- [EXERCISE]: Beginning at the line that contains "- the sum for", transcribe every line up to the last one in the material below. Include no other lines.

━━━━━━━━━━

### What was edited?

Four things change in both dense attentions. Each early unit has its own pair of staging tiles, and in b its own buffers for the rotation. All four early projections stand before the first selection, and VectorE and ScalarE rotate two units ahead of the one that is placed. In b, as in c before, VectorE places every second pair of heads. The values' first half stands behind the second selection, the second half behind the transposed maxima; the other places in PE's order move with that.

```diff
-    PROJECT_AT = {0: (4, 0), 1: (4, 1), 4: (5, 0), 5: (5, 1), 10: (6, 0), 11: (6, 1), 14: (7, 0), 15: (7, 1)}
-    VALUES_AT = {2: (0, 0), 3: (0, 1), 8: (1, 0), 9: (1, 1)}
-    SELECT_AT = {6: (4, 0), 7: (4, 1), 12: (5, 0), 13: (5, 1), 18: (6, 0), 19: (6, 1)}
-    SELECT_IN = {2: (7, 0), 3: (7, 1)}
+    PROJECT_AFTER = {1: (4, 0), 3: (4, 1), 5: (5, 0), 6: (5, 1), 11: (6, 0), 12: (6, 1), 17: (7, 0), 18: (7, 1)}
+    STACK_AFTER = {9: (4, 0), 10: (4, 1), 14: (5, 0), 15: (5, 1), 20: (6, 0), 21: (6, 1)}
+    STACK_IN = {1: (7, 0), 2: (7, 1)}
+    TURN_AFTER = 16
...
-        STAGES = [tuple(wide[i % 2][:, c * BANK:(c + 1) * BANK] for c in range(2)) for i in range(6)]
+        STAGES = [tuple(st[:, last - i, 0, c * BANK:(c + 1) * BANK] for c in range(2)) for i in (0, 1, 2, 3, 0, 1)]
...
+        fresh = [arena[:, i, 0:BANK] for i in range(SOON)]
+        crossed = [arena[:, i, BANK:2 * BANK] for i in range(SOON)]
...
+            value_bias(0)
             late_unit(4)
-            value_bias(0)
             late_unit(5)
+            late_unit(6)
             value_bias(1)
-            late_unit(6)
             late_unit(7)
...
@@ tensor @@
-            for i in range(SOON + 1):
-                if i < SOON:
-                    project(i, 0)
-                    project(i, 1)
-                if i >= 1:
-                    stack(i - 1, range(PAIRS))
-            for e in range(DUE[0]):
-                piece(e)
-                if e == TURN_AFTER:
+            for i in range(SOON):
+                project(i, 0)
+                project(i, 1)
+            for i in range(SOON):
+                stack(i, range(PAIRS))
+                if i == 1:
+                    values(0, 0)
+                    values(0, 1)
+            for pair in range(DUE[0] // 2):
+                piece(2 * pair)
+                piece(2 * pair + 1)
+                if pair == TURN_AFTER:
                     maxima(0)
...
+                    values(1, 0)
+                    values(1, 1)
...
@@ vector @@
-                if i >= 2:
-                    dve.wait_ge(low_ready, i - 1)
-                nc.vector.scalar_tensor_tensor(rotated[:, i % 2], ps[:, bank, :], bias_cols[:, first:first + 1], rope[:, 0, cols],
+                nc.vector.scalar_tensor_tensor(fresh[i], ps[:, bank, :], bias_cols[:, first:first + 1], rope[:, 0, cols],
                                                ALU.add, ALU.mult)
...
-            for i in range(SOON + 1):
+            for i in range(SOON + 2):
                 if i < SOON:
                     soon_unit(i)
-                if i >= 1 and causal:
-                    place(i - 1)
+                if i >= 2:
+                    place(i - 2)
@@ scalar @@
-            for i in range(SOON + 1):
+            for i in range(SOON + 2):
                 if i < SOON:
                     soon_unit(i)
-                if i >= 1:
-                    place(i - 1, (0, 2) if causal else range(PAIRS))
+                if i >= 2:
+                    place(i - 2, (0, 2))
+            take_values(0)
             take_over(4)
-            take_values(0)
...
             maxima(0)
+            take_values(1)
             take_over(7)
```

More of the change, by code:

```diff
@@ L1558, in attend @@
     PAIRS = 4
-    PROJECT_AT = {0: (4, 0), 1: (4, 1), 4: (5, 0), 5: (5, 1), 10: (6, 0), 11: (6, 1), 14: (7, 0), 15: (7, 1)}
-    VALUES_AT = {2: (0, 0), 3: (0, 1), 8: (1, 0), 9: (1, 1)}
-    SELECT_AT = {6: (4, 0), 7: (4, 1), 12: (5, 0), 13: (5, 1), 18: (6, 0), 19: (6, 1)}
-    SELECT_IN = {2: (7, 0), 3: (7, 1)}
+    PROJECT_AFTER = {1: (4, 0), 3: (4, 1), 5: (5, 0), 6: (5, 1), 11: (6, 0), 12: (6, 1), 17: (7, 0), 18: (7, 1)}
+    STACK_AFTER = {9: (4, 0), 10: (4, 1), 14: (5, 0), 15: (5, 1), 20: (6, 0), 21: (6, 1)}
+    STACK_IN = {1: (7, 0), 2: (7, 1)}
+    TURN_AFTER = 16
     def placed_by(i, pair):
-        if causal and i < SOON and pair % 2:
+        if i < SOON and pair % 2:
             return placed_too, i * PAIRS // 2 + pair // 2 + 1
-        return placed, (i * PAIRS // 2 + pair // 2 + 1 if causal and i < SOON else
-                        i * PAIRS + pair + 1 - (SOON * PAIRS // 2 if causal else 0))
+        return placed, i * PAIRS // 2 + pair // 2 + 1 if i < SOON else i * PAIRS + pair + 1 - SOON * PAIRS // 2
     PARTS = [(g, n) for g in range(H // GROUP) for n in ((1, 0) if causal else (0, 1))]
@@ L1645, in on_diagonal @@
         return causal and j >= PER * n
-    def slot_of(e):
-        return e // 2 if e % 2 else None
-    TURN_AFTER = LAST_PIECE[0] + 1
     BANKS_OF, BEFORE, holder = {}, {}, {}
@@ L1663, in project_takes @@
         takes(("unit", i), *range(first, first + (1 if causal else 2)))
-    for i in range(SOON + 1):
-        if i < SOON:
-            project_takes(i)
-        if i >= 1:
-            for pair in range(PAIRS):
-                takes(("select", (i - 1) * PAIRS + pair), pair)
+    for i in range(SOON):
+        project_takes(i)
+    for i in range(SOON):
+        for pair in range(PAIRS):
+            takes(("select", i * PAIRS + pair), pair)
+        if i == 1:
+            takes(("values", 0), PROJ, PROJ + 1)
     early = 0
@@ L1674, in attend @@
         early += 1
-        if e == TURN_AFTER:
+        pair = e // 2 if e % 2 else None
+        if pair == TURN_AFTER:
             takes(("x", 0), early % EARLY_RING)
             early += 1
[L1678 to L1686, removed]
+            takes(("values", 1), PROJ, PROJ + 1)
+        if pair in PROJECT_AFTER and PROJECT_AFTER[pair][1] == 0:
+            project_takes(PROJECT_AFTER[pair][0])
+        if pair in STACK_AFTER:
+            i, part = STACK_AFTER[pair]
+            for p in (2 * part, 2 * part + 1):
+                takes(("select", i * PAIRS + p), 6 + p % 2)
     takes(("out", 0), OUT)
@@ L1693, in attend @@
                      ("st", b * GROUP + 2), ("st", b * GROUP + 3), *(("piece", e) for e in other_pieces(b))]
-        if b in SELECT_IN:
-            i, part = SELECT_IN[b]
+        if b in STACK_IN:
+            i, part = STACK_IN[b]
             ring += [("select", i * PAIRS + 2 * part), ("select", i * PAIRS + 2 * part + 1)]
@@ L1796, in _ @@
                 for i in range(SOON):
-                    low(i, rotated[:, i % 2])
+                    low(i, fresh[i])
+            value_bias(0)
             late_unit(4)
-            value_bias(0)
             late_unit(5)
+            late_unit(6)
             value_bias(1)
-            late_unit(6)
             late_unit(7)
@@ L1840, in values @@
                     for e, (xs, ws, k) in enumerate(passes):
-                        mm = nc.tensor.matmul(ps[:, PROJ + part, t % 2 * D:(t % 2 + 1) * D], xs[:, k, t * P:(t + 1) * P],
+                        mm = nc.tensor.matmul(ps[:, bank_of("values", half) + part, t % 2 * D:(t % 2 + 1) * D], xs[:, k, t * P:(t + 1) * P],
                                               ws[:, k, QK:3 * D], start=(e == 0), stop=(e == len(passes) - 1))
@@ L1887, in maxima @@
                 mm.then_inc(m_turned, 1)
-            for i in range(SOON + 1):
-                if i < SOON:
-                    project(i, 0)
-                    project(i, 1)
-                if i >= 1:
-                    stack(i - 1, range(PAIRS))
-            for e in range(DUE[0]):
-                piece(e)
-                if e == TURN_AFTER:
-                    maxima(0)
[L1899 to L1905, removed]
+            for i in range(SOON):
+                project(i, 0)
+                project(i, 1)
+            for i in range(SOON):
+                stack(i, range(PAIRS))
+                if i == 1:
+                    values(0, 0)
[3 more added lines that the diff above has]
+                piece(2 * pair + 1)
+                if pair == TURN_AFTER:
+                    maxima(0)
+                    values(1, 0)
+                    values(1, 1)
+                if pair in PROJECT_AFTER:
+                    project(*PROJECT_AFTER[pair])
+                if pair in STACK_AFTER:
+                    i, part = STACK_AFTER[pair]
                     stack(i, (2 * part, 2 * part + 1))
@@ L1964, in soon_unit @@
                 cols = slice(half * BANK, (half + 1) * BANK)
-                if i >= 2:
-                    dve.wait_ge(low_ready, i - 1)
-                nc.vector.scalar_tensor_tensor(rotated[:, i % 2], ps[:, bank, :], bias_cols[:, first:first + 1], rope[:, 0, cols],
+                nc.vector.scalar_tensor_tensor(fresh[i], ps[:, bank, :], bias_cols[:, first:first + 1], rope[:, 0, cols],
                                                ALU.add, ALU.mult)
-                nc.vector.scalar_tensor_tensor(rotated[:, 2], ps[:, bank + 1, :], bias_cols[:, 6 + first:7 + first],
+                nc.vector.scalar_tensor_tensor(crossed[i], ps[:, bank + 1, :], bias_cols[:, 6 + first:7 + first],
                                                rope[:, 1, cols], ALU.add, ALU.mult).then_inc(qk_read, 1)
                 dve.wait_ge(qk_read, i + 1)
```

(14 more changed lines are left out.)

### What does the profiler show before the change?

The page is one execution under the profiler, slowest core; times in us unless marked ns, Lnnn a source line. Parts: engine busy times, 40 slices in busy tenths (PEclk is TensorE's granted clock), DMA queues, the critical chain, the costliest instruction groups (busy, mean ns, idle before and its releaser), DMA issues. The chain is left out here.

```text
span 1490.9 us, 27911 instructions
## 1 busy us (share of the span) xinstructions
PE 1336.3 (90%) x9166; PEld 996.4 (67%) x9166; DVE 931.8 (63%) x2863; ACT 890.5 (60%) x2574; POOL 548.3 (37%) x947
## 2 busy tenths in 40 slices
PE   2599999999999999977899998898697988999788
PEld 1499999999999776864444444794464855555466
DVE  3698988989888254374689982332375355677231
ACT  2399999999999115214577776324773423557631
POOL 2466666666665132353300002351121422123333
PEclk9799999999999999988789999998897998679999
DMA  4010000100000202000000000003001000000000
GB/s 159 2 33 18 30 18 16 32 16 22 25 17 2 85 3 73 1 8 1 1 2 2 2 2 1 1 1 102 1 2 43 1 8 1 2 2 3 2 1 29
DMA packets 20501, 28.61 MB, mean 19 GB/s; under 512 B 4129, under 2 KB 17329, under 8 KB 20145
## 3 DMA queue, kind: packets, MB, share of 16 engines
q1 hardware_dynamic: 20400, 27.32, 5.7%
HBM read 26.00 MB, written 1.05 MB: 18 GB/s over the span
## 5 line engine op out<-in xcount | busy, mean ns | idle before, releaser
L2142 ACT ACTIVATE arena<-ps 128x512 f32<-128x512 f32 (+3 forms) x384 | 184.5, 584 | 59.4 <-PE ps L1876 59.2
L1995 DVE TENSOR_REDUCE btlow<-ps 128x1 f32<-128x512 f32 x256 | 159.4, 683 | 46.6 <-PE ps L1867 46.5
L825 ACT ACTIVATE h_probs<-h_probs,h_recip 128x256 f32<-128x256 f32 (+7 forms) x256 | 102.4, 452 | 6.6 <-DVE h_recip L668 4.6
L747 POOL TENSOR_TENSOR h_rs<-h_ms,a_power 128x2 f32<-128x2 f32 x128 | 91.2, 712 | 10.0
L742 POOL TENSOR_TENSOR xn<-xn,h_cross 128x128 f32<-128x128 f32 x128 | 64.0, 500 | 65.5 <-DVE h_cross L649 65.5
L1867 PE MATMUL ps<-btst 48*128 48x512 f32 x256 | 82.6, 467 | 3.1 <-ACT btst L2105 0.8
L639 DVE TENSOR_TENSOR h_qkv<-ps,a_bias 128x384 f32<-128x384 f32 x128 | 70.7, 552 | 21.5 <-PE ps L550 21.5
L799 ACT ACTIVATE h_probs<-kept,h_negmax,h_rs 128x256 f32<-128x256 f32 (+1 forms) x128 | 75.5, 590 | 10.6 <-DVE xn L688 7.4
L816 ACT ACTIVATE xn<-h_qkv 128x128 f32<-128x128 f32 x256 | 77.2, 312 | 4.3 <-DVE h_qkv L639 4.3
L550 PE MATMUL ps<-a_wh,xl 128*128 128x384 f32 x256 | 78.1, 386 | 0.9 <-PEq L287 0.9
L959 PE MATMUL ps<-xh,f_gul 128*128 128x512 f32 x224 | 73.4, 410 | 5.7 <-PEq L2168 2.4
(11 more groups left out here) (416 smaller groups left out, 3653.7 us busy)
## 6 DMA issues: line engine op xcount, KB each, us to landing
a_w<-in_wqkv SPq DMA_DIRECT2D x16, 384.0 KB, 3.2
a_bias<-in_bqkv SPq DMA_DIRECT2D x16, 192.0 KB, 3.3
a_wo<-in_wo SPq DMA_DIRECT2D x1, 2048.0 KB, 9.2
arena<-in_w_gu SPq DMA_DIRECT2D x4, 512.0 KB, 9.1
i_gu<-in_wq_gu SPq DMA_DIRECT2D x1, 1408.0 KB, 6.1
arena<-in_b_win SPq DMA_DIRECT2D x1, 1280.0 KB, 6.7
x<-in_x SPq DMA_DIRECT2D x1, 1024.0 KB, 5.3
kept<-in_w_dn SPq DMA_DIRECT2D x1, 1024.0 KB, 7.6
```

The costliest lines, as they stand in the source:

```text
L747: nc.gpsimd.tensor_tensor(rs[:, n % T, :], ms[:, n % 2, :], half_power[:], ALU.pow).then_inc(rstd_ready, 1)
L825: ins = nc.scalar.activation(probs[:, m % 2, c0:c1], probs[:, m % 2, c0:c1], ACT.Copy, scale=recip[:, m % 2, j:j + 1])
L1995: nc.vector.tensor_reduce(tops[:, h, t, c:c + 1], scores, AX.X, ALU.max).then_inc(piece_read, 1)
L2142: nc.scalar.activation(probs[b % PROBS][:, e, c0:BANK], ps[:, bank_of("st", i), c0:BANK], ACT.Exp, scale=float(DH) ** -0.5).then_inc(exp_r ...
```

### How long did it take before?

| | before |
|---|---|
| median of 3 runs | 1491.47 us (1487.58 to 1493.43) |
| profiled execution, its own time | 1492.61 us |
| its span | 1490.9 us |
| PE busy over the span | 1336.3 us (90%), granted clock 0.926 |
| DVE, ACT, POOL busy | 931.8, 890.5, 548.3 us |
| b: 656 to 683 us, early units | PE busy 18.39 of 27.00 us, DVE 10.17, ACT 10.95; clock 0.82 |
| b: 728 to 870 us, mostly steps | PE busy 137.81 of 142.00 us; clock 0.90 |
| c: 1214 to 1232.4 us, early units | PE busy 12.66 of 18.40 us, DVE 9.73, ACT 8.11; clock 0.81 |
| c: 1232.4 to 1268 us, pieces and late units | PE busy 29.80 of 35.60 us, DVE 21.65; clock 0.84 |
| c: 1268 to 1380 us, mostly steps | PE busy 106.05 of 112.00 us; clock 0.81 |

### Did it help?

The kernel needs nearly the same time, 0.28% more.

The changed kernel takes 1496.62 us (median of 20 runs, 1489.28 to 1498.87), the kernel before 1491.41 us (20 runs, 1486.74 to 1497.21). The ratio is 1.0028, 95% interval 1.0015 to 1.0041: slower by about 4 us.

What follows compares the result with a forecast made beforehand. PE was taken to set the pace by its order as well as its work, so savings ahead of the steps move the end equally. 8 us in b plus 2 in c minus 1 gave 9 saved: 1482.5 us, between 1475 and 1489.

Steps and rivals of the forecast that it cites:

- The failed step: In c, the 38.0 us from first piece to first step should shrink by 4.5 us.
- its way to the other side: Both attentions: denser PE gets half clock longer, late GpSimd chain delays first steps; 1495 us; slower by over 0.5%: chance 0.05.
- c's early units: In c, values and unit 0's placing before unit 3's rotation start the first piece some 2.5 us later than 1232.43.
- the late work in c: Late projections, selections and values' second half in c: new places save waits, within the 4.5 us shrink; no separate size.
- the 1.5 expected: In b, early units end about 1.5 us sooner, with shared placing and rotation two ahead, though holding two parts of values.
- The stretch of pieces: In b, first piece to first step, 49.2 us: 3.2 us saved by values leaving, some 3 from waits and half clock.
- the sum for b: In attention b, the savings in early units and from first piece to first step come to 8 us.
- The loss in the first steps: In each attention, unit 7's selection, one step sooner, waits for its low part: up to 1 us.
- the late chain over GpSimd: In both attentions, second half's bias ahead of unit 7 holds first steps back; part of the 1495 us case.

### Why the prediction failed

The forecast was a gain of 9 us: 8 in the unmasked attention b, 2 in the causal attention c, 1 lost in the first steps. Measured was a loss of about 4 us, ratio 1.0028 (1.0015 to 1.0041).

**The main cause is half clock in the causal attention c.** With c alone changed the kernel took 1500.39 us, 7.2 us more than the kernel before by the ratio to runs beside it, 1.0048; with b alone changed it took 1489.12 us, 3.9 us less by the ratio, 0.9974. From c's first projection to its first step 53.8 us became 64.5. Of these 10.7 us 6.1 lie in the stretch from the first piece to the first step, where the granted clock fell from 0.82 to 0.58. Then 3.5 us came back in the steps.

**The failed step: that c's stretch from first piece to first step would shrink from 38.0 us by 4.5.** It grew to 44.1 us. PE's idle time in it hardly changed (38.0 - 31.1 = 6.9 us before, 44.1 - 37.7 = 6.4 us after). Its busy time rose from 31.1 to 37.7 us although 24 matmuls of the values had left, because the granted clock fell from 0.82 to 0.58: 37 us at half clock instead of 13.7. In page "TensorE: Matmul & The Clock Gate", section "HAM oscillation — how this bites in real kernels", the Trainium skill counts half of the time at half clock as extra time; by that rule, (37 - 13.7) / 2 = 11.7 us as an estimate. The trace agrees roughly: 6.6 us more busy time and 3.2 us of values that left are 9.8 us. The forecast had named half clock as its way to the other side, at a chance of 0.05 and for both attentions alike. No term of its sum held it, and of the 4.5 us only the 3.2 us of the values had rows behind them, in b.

━━━━━━━━━━

- [EXERCISE SOLUTION]:
- the sum for b: In attention b, the savings in early units and from first piece to first step come to 8 us.
- The loss in the first steps: In each attention, unit 7's selection, one step sooner, waits for its low part: up to 1 us.
- the late chain over GpSimd: In both attentions, second half's bias ahead of unit 7 holds first steps back; part of the 1495 us case.

### Why the prediction failed

The forecast was a gain of 9 us: 8 in the unmasked attention b, 2 in the causal attention c, 1 lost in the first steps. Measured was a loss of about 4 us, ratio 1.0028 (1.0015 to 1.0041).

**The main cause is half clock in the causal attention c.** With c alone changed the kernel took 1500.39 us, 7.2 us more than the kernel before by the ratio to runs beside it, 1.0048; with b alone changed it took 1489.12 us, 3.9 us less by the ratio, 0.9974. From c's first projection to its first step 53.8 us became 64.5. Of these 10.7 us 6.1 lie in the stretch from the first piece to the first step, where the granted clock fell from 0.82 to 0.58. Then 3.5 us came back in the steps.

**The failed step: that c's stretch from first piece to first step would shrink from 38.0 us by 4.5.** It grew to 44.1 us. PE's idle time in it hardly changed (38.0 - 31.1 = 6.9 us before, 44.1 - 37.7 = 6.4 us after). Its busy time rose from 31.1 to 37.7 us although 24 matmuls of the values had left, because the granted clock fell from 0.82 to 0.58: 37 us at half clock instead of 13.7. In page "TensorE: Matmul & The Clock Gate", section "HAM oscillation — how this bites in real kernels", the Trainium skill counts half of the time at half clock as extra time; by that rule, (37 - 13.7) / 2 = 11.7 us as an estimate. The trace agrees roughly: 6.6 us more busy time and 3.2 us of values that left are 9.8 us. The forecast had named half clock as its way to the other side, at a chance of 0.05 and for both attentions alike. No term of its sum held it, and of the 4.5 us only the 3.2 us of the values had rows behind them, in b.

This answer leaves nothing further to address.